Because the data returned in the response is provided as a list of lists format, we can pass it directly to the pd.DataFrame() method of pandas.

new_data = (
    pd.DataFrame(
        sheets.values()
        .get(spreadsheetId=sheet_id, range=_r, majorDimension='ROWS')
        .execute()['values'])
)
new_data.head()
0 1 2 3 4
0 job company blood_group username id_number
1 Lecturer, higher education Hart PLC A+ youngzachary 1
2 Records manager Walker, Patton and George O- nelsonsamantha 2
3 Visual merchandiser Kelley-Simmons A+ jefferysmith 3
4 Mining engineer Warren, Walsh and Myers A+ josephbell 4

The column headers are returned as generic data values and are the first data in each column. We can set that row as the column names. The code below accomplishes this for us. We can finally visualize that data in workable fashion.

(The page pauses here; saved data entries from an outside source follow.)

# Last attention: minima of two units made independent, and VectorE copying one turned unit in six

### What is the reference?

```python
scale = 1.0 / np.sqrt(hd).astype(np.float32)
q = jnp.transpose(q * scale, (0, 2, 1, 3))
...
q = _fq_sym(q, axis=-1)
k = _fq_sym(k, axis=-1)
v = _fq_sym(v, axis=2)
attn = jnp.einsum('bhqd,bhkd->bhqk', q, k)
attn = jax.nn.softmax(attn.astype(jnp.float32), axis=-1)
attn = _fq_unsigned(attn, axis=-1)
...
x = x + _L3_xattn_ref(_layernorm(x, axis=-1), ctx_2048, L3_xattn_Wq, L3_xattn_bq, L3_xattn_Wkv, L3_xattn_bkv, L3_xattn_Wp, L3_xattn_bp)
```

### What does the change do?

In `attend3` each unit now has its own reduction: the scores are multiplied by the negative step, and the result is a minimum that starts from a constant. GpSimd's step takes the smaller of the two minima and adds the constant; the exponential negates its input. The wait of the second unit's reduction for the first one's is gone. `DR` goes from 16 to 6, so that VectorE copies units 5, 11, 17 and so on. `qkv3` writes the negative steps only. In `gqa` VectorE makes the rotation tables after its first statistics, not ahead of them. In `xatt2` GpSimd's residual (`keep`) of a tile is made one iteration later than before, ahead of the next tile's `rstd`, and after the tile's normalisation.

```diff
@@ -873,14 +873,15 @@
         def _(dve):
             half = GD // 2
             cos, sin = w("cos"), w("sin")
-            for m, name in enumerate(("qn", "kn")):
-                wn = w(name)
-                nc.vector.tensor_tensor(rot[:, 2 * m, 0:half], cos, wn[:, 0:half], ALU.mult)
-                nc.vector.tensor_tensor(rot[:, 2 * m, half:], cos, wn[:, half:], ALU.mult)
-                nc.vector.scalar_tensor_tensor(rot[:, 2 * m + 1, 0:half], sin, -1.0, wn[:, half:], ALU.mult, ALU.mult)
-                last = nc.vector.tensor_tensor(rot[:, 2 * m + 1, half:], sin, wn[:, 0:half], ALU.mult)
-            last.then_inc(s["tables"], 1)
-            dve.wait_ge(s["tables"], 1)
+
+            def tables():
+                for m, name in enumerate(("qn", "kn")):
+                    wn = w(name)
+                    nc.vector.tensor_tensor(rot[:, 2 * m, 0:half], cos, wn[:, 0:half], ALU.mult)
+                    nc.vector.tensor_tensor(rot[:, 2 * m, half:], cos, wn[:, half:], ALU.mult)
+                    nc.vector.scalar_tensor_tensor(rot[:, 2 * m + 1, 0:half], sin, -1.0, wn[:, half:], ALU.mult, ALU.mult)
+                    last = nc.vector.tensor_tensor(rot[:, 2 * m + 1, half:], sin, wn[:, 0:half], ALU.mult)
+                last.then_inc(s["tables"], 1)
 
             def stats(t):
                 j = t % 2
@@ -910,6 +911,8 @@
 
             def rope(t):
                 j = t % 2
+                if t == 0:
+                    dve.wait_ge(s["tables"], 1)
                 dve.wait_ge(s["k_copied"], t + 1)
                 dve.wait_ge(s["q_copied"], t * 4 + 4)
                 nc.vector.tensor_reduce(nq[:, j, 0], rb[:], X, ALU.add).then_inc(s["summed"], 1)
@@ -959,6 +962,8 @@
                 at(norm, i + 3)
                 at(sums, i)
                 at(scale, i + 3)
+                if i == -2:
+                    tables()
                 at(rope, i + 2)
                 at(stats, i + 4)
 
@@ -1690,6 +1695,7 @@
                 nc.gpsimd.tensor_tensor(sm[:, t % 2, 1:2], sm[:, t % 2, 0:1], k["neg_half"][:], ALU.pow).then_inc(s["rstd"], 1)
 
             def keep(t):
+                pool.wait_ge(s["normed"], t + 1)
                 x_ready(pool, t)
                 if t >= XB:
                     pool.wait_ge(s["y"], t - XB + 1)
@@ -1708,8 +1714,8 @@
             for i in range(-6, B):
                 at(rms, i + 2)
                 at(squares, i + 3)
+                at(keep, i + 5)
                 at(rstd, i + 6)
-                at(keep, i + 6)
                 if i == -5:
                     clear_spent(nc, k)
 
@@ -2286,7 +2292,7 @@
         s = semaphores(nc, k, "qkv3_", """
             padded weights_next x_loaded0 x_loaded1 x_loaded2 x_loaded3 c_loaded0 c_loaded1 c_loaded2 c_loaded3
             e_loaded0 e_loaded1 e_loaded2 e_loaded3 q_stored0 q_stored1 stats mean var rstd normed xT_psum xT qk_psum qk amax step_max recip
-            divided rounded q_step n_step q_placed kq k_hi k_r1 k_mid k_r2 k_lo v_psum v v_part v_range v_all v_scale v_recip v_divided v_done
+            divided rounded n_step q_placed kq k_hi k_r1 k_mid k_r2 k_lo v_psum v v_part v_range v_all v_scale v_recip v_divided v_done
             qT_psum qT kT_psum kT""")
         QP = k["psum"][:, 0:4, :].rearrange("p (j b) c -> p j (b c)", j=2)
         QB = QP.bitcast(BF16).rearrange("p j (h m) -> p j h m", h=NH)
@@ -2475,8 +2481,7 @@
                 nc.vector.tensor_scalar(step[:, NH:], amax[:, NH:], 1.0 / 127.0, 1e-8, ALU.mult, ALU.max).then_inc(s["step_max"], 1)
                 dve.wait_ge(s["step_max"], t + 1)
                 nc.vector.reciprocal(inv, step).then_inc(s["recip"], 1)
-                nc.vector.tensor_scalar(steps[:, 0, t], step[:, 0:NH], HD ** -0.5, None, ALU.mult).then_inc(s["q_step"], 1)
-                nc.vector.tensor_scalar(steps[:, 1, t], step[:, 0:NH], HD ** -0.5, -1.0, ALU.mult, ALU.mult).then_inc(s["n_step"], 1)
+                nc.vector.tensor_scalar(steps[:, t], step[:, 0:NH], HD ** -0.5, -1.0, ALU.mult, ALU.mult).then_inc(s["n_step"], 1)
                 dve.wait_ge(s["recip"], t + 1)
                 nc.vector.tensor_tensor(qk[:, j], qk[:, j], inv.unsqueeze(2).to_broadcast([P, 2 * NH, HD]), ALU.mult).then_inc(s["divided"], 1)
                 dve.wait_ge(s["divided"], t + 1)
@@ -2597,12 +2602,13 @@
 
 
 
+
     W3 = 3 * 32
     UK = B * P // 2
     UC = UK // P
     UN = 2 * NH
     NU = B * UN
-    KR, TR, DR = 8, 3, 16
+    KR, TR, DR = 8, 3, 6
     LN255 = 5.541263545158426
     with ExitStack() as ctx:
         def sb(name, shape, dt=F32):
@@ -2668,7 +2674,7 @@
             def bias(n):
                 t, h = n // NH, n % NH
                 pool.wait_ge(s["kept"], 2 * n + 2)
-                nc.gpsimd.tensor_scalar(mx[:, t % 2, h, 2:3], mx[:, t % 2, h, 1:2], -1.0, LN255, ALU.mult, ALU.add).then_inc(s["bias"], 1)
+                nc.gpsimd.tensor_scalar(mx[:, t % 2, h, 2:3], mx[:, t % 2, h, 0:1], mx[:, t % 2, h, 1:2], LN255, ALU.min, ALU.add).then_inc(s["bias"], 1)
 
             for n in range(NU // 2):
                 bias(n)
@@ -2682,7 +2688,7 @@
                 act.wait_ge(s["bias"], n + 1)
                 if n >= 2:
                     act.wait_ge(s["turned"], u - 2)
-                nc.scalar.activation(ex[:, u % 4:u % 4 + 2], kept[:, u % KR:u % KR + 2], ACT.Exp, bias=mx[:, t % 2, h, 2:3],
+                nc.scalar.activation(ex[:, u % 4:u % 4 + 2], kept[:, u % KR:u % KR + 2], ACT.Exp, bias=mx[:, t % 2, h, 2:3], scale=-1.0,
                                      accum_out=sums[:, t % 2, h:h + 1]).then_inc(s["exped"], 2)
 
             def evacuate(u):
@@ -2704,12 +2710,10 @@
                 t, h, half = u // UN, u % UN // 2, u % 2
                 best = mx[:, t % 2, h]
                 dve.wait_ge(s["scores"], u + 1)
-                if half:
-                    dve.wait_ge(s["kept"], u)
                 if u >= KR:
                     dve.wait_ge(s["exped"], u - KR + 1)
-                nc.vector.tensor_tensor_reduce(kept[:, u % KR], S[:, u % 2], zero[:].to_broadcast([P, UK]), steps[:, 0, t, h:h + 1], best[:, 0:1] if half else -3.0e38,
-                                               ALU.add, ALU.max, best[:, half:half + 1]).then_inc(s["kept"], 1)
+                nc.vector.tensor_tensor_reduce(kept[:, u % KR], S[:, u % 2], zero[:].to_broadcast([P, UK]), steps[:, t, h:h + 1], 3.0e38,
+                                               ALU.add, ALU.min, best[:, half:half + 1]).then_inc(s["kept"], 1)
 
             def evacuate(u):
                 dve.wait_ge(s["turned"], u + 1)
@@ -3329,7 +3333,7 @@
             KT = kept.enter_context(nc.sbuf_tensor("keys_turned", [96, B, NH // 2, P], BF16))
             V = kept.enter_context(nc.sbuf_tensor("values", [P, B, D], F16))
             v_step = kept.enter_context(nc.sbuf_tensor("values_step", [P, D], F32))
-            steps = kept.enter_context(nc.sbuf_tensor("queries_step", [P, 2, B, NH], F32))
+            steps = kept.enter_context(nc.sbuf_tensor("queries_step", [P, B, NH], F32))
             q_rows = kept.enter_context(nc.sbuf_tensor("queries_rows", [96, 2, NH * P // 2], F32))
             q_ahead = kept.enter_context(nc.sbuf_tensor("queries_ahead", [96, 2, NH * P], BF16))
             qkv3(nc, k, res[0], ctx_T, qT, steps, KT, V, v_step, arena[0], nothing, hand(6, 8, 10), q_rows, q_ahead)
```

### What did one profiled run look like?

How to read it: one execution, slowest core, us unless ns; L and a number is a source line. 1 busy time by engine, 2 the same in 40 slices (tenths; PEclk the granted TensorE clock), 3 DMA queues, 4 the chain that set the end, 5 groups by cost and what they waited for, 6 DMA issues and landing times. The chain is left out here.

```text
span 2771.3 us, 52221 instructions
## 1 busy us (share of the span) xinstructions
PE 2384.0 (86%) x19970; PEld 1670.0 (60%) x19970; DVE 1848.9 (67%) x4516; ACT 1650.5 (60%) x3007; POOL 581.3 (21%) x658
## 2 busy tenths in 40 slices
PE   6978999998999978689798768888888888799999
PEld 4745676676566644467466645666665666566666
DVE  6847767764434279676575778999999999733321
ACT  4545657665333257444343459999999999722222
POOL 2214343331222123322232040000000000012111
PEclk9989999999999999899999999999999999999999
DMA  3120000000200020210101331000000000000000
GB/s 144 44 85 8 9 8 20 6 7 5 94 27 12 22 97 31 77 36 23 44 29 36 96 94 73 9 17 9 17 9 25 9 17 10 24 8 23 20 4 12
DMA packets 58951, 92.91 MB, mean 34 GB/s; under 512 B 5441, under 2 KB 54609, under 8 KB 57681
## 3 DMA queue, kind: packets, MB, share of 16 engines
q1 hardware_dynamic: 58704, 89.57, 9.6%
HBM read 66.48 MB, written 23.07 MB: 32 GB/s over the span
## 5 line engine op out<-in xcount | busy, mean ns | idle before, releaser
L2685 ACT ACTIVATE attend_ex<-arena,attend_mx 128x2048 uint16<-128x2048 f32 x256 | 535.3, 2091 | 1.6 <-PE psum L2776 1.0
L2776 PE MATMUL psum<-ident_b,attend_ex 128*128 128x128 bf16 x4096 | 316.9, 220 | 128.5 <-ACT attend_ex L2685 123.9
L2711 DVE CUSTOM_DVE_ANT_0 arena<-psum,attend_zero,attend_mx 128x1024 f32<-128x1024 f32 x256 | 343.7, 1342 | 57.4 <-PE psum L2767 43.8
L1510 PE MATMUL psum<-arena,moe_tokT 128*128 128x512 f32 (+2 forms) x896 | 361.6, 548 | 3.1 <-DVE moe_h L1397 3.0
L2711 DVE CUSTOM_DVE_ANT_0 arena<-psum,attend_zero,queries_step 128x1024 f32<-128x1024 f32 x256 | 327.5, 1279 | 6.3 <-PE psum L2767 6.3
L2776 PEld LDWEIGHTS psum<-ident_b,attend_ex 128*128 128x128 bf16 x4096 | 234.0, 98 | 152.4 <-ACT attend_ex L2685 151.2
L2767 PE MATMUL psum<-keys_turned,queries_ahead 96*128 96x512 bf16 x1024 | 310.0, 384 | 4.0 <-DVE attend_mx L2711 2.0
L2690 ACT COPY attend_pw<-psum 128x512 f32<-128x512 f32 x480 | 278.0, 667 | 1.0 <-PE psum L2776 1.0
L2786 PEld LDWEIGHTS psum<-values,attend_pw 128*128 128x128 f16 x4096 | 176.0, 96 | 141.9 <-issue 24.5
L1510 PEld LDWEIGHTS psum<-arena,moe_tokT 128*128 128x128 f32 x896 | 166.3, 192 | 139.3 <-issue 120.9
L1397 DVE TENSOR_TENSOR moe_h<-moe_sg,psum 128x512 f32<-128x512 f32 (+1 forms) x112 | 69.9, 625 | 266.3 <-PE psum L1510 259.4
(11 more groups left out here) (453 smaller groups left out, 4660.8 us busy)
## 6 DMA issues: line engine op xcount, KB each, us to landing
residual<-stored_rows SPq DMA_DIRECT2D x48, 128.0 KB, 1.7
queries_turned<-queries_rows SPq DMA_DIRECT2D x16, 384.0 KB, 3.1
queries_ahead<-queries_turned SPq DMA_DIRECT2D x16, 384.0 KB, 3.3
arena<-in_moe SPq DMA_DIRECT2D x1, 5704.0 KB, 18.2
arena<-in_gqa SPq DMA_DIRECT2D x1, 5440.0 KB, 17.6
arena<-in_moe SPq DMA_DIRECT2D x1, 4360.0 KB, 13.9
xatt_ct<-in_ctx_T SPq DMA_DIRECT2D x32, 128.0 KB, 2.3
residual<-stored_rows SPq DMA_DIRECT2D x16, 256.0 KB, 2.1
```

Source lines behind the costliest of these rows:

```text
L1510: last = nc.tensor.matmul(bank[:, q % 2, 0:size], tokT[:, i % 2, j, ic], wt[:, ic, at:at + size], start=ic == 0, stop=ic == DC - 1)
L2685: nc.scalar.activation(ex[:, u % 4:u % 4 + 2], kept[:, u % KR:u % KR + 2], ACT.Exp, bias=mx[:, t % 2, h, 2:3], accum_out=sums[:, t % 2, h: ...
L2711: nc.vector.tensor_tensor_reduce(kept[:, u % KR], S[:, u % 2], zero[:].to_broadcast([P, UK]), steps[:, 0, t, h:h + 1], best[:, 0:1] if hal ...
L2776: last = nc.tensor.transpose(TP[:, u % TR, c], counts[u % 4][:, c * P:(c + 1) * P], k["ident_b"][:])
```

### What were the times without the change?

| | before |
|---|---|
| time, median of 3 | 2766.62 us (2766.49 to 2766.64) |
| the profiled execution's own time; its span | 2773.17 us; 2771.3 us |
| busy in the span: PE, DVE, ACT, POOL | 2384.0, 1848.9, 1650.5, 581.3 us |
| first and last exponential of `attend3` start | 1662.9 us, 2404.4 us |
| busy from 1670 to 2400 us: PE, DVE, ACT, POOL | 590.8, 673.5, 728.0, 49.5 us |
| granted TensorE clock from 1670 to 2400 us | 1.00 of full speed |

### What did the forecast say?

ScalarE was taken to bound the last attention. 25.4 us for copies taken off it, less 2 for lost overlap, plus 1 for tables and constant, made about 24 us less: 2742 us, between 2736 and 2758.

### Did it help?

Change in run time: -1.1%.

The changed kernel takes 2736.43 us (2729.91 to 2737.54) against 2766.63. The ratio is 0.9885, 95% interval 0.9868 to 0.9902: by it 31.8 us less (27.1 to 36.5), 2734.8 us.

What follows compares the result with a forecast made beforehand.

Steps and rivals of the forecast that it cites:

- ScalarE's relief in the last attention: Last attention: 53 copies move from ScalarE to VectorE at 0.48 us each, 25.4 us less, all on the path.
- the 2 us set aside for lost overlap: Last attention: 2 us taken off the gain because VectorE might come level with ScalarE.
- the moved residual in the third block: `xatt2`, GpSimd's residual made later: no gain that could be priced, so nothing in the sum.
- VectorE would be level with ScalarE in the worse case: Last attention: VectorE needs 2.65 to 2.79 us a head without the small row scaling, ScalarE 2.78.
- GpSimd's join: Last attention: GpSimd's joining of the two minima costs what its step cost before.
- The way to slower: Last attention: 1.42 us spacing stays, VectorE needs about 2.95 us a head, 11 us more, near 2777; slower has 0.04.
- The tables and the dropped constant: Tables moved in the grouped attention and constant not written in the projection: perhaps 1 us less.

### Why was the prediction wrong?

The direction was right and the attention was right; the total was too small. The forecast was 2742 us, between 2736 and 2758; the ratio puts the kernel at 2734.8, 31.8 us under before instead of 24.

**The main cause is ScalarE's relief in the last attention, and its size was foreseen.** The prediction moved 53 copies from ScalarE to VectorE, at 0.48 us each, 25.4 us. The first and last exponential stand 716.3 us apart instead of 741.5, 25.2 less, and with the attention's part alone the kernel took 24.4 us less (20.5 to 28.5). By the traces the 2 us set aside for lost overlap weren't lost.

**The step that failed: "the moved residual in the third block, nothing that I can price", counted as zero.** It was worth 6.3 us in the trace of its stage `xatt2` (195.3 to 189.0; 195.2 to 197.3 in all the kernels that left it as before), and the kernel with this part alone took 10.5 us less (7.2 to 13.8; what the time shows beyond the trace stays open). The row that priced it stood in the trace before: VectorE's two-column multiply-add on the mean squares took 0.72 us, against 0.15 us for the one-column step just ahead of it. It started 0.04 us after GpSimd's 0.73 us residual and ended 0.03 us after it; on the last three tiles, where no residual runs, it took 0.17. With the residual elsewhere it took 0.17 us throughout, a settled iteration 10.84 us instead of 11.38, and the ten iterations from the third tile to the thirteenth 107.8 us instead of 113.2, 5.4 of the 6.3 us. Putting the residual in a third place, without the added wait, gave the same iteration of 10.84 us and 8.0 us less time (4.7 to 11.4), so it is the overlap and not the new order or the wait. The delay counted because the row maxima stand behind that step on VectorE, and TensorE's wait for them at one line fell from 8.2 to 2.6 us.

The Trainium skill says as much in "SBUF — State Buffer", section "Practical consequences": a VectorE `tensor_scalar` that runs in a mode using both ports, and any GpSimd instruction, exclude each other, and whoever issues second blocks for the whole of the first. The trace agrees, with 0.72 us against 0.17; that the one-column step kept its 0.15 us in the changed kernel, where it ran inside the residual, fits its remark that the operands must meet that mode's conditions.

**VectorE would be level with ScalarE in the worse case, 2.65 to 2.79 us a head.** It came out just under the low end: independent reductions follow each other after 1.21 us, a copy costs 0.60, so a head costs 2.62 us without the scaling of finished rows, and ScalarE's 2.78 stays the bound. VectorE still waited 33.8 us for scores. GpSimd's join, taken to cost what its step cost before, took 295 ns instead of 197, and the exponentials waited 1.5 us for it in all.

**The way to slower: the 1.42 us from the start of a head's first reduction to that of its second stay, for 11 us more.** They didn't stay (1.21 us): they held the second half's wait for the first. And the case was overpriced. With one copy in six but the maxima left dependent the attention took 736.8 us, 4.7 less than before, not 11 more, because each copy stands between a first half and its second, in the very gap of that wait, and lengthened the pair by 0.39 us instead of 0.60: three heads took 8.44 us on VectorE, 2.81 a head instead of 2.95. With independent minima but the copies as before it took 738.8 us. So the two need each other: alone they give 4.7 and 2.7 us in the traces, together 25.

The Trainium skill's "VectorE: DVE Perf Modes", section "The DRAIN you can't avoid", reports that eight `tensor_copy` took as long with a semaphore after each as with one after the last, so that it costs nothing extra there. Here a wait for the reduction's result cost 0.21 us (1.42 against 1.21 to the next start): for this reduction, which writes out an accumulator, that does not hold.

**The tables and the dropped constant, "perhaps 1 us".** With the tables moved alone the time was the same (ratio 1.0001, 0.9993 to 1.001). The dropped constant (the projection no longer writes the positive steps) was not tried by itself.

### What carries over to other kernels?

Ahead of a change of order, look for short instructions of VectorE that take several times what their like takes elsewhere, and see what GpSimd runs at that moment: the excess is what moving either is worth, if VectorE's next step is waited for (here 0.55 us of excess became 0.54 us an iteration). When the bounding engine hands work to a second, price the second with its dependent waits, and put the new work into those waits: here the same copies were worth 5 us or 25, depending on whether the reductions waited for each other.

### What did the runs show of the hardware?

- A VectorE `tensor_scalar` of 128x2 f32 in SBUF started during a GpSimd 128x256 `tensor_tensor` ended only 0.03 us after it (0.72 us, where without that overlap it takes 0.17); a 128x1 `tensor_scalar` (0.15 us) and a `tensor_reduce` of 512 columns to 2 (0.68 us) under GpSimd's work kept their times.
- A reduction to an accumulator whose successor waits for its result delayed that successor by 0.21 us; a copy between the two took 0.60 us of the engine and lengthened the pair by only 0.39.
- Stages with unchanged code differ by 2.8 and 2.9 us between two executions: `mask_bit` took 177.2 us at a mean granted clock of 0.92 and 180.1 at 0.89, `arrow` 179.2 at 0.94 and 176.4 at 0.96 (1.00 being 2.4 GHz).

new_data.columns = new_data.iloc[0]
new_data.drop(index=[0], inplace=True)
new_data.head()
job company blood_group username id_number
1 Lecturer, higher education Hart PLC A+ youngzachary 1
2 Records manager Walker, Patton and George O- nelsonsamantha 2
3 Visual merchandiser Kelley-Simmons A+ jefferysmith 3
4 Mining engineer Warren, Walsh and Myers A+ josephbell 4
5 Event organiser Peterson-Johnson O- markadams 5

Working with the Google Sheets API can be difficult at times because the documentation isn't the best. However, when you get it down it is extremely useful for collaborating with colleagues who are not as data or code fluent.